Cardiovascular Systems Inc recalls ViperWire Advance with Flextip Peripheral Atherectomy Guide Wire, Part Number: 7-10026-01,Model Number: VPR-GW-FT14. Pr…

Recall date

February 9, 2017

Source

U.S. Food & Drug Administration (FDA) — enforcement report

Recall number

Z-1877-2017

FDA classification

Class II

Brand / firm

Cardiovascular Systems Inc

Sold / distributed

US Nationwide in the states of: AK, AL, AR, AZ, CA, CO, FL, GA, IA, ID, IL, IN, KS, KY, LA, MA, MI, MN, MO, MS, NC, NJ, NY, OH, OR, PA, SC, SD, TN, TX, and WA

Why it was recalled

CSI is recalling three lots of VIPERWIRE ADVANCE WITH FLEXTIP PERIPHERAL ATHERECTOMY GUIDEWIRE . It was discovered that 0.018in ViperWire Advance with Flextip product was packaged as a 0.014in ViperWire Advance with Flextip.

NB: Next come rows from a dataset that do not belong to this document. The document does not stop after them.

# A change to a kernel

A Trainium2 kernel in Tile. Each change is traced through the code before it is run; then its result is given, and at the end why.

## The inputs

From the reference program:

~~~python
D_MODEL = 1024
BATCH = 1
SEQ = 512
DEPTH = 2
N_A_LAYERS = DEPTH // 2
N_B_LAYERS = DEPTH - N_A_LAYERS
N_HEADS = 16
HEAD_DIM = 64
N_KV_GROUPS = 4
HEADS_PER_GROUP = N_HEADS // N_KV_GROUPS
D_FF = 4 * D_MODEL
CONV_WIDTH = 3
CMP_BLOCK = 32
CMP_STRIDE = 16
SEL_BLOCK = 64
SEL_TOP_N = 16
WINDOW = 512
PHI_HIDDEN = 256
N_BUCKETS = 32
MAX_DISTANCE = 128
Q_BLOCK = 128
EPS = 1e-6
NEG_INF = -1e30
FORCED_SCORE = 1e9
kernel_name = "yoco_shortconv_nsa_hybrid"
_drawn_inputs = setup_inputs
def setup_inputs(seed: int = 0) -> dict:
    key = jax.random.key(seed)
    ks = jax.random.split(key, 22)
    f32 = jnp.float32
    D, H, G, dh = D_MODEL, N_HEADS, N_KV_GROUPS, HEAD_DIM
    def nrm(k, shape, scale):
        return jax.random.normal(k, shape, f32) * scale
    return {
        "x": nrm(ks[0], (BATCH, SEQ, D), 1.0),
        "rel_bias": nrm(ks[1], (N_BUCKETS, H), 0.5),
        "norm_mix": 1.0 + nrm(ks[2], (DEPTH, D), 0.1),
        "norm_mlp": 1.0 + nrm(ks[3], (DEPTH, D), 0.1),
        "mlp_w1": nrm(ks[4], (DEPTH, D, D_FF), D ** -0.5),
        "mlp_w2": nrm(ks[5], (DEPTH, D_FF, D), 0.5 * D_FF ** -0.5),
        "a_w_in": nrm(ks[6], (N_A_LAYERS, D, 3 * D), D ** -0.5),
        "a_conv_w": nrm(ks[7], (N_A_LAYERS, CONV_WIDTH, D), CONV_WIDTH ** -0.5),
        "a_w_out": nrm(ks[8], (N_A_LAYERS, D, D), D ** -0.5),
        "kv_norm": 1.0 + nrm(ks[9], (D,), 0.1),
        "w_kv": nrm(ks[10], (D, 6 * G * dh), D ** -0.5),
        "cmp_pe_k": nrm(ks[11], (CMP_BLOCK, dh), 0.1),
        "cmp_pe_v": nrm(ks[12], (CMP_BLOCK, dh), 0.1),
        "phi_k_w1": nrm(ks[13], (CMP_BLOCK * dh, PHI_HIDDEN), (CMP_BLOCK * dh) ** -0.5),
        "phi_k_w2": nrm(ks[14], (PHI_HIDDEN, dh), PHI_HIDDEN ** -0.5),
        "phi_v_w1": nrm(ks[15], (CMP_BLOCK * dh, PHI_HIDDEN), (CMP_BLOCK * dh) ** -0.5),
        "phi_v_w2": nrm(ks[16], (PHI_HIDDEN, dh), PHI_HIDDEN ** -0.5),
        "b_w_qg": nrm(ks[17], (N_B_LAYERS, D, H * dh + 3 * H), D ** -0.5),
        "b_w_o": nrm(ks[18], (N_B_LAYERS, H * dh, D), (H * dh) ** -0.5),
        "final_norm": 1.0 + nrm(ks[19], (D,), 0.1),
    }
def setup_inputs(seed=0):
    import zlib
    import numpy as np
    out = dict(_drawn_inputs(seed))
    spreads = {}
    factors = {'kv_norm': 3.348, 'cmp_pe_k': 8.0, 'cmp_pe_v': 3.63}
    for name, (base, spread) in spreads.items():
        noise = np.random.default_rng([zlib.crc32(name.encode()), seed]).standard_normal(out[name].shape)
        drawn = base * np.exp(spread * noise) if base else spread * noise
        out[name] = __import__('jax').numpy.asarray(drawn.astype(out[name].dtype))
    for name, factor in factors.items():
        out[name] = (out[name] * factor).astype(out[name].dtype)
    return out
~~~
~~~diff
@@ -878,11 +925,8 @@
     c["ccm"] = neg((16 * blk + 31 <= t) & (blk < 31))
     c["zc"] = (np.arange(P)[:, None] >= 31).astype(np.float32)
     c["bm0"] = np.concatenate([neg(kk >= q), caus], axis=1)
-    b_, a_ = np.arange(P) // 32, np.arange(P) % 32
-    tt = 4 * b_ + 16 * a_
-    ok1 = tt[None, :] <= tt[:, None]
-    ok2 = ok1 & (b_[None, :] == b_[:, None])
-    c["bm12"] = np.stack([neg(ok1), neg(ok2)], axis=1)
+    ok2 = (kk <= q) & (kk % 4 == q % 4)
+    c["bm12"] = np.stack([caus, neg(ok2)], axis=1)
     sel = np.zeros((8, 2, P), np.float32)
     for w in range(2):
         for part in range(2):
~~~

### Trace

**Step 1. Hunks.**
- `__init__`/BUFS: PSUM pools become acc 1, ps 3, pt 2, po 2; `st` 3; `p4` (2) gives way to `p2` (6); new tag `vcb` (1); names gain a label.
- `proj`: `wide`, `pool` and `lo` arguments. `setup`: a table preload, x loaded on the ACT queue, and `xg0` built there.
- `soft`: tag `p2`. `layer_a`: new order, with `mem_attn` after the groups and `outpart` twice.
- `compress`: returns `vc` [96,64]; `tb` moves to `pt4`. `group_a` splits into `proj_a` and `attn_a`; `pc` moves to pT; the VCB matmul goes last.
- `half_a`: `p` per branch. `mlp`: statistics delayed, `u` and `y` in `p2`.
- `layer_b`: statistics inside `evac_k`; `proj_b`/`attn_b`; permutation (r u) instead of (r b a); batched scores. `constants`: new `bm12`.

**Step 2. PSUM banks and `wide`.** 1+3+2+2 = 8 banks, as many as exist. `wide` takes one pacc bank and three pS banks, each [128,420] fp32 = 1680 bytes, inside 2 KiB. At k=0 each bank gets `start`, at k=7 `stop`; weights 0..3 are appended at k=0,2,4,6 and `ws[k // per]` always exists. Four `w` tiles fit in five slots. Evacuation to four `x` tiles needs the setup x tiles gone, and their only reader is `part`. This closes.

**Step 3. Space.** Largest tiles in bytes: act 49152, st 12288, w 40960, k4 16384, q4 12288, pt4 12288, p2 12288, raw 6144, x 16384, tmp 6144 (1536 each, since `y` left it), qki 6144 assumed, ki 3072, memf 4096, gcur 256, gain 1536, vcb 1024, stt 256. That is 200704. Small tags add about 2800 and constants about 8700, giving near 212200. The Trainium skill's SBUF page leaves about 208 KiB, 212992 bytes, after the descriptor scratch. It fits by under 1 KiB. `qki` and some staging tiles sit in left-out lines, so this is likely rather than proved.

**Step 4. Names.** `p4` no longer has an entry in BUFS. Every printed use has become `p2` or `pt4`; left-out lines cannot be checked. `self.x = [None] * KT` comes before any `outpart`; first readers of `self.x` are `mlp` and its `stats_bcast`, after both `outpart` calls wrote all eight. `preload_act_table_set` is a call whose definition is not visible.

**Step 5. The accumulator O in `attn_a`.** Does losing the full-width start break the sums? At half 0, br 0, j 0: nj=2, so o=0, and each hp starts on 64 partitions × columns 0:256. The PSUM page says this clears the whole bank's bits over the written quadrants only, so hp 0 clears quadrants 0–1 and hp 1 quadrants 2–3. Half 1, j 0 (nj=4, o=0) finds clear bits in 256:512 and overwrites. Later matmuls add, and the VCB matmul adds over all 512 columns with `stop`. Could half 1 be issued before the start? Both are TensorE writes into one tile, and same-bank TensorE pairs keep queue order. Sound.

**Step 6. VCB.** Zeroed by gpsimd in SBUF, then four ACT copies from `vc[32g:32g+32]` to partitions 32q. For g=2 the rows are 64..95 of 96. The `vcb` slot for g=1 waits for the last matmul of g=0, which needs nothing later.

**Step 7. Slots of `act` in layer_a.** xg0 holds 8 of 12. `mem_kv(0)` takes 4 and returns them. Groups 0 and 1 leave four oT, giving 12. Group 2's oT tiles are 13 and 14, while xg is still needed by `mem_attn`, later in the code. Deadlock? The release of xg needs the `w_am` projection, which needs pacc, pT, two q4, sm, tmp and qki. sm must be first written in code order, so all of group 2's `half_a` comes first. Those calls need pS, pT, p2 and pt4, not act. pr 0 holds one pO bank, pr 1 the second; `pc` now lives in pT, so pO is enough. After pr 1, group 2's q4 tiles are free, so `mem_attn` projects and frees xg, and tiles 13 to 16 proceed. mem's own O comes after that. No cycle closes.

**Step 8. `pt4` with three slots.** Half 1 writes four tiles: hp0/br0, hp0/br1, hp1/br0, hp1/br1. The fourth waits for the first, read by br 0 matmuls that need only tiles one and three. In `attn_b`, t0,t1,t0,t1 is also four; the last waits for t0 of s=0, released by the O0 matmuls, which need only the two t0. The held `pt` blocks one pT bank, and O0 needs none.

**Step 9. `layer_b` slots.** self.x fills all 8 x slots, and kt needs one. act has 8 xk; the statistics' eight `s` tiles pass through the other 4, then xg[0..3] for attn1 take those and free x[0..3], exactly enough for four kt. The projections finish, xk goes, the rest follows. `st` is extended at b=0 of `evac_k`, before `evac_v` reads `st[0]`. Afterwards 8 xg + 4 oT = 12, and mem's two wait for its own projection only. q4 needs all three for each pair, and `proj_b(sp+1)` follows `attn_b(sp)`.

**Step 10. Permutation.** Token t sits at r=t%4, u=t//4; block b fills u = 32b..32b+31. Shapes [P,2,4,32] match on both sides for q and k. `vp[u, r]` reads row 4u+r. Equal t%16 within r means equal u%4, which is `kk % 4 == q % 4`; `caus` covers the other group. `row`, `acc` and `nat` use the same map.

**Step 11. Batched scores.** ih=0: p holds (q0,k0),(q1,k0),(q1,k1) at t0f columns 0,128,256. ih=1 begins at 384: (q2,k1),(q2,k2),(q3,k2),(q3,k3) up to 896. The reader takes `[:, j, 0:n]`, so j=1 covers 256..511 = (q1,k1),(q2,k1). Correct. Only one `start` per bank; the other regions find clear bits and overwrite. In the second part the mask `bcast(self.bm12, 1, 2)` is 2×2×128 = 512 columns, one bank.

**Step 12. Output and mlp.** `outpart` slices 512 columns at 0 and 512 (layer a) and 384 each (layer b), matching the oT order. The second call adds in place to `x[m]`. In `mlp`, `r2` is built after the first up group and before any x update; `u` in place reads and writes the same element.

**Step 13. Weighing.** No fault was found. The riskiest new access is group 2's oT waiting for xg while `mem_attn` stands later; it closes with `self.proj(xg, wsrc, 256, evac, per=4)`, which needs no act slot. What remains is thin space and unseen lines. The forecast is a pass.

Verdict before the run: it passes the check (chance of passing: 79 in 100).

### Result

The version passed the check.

Class II means using this product may cause temporary or medically reversible health problems; the chance of serious harm is remote.

What was recalled

ViperWire Advance with Flextip Peripheral Atherectomy Guide Wire, Part Number: 7-10026-01,Model Number: VPR-GW-FT14. Product Usage: The Stealth 360 Orbital PAD System and the Diamondback 360 Peripheral Orbital Atherectomy System are percutaneous orbital atherectomy systems indicated for use as therapy in patients with occlusive atherosclerotic disease in peripheral arteries and who are acceptable candidates for percutaneous transluminal atherectomy. The OAS supports removal of stenotic material from artificial arteriovenous dialysis fistulae (AV shunt). The OAS is a percutaneous orbital atherectomy system indicated as a therapy in patients with occluded hemodialysis grafts who are acceptable candidates for percutaneous transluminal angioplasty.